- Sire: Yamanin Vital
- Grandsire: Sir Tristram
- Dam: Icing On The Cake
- Damsire: Straight Strike
- Sex: Gelding
- Foaled: 26 October 2000
- Country: New Zealand
- Colour: Bay
- Breeder: Paul Moroney
- Owner: N M Anderson, G W Breingan, G J N Jagger, T T Manning, P A Moroney & A P Ramsden
- Trainer: Michael Moroney
- Record: 32:4-1-2
- Earnings: $353,339

Major wins
- New Zealand Derby (2003)

= Cut the Cake (horse) =

New Zealand-bred Thoroughbred racehorse

Cut The Cake (foaled 26 October 2000) is a Thoroughbred racehorse who won the New Zealand Derby in 2003.

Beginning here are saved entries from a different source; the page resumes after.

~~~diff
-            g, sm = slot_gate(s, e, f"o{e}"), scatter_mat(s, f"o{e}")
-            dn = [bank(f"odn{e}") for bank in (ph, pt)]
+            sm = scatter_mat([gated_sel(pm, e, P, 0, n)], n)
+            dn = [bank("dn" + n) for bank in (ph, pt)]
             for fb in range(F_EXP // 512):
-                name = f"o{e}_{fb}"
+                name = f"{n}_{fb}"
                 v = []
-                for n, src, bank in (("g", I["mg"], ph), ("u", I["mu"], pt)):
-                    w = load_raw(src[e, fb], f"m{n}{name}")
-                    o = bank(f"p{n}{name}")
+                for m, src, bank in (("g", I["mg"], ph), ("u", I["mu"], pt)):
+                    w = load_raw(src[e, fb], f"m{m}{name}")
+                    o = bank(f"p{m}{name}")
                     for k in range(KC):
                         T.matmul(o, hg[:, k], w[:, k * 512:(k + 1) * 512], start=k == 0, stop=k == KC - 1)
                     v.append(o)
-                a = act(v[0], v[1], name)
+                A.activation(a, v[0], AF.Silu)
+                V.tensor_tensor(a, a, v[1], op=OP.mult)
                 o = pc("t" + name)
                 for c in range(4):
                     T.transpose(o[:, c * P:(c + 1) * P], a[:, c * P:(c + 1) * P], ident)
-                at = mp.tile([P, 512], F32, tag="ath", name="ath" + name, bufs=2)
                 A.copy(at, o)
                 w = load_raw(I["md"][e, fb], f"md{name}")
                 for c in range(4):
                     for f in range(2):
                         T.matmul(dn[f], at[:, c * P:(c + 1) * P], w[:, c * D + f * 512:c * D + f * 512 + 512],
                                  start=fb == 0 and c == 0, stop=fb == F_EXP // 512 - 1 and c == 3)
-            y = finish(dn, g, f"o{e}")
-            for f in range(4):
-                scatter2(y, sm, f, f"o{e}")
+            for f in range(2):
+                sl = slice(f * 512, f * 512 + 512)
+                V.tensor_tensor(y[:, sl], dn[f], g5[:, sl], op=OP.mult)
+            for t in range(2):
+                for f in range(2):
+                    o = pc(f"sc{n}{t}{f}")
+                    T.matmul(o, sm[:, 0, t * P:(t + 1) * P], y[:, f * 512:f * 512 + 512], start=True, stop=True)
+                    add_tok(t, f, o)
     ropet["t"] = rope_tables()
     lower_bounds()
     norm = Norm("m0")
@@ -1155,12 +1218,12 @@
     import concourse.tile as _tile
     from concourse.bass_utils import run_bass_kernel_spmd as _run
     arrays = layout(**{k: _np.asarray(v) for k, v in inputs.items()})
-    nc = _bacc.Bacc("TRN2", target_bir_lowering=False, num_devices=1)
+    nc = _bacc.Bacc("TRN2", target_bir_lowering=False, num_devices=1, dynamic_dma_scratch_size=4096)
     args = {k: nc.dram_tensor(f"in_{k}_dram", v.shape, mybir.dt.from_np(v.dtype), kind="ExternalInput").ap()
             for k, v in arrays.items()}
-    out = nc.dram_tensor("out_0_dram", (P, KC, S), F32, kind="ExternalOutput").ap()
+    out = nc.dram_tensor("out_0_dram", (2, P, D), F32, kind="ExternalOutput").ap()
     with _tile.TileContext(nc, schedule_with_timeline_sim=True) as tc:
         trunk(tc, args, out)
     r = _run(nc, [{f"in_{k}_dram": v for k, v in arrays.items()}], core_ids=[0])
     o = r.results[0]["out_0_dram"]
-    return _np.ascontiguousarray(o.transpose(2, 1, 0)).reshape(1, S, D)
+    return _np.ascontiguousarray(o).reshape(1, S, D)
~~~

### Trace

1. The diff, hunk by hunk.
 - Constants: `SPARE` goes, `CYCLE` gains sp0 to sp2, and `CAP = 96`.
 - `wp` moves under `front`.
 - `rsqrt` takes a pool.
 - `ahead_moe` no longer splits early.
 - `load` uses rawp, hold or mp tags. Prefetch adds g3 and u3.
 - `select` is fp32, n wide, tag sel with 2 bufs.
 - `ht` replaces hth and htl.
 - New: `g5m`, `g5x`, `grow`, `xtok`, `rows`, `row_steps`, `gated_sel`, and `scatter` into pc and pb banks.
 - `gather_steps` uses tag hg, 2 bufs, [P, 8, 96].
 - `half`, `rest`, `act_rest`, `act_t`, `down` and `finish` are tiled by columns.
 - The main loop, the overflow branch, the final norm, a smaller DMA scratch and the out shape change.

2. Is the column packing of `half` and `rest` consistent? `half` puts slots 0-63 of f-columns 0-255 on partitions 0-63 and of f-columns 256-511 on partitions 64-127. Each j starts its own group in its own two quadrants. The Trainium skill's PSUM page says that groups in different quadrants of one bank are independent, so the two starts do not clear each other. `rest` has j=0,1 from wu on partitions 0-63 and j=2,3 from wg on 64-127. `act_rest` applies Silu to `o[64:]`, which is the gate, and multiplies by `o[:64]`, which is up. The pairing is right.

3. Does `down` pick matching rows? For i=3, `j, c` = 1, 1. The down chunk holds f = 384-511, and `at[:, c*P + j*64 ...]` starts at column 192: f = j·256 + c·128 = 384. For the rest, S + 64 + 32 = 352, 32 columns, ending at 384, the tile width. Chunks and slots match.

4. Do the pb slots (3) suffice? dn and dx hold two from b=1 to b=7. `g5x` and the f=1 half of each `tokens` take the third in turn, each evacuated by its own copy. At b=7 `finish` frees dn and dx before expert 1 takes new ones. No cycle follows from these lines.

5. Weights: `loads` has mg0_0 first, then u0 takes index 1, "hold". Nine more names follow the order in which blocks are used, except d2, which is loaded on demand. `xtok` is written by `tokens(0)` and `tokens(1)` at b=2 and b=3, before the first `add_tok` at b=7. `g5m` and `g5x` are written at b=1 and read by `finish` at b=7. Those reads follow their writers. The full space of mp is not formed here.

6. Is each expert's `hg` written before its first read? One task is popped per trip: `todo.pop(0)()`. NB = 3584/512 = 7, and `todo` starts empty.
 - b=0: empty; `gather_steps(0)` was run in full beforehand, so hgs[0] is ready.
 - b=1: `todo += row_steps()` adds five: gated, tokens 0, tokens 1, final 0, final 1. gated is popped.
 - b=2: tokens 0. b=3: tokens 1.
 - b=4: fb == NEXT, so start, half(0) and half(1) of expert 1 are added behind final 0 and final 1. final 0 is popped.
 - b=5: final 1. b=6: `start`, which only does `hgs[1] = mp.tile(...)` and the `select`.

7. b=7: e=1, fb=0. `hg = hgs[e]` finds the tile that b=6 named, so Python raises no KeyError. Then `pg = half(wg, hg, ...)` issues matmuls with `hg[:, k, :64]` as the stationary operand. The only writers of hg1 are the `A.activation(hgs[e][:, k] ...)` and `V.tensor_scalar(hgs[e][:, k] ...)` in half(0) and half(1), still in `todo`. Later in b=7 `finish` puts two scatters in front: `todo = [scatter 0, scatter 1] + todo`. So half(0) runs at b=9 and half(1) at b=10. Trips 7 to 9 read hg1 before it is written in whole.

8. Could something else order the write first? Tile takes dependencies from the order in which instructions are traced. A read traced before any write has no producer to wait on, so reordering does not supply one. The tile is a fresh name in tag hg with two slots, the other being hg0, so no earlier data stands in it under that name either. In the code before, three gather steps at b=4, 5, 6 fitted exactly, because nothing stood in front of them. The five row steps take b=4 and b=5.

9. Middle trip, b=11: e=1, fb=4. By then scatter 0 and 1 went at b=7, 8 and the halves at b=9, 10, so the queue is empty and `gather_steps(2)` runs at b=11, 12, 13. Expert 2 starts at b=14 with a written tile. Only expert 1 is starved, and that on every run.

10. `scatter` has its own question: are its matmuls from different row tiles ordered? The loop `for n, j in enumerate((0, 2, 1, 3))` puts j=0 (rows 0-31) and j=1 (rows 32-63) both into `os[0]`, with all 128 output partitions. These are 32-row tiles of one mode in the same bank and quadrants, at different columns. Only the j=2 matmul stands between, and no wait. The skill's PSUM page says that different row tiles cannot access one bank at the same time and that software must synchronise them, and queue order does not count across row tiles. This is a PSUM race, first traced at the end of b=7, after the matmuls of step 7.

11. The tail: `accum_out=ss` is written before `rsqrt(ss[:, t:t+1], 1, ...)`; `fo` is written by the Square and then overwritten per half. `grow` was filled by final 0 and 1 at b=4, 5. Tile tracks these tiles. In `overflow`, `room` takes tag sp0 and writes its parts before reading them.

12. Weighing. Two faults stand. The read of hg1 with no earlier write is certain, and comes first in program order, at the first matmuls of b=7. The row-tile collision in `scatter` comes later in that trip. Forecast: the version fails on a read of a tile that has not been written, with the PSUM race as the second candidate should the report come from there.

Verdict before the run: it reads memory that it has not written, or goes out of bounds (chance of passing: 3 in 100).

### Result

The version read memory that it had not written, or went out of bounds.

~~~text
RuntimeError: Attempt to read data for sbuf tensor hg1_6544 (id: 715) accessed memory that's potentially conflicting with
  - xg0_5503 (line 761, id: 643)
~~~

Coming into the Derby as a winner of only a maiden at Matamata, the gelding was not among the favourites for the Group 1 race. But after being given a beautiful rails ride by Michael Coleman, he simply outstayed his rivals and won by a long head with favourite Mount Street in second place.

The win gave Paul Moroney, who has bought countless Group 1 winners at sales all around the world, the first Group 1 winner he has actually bred.

Cut The Cake was expected to go on and become a leading stayer after his Derby win, but he has been disappointing in only winning two races since, one of which was over hurdles. He ran his last race in 2006.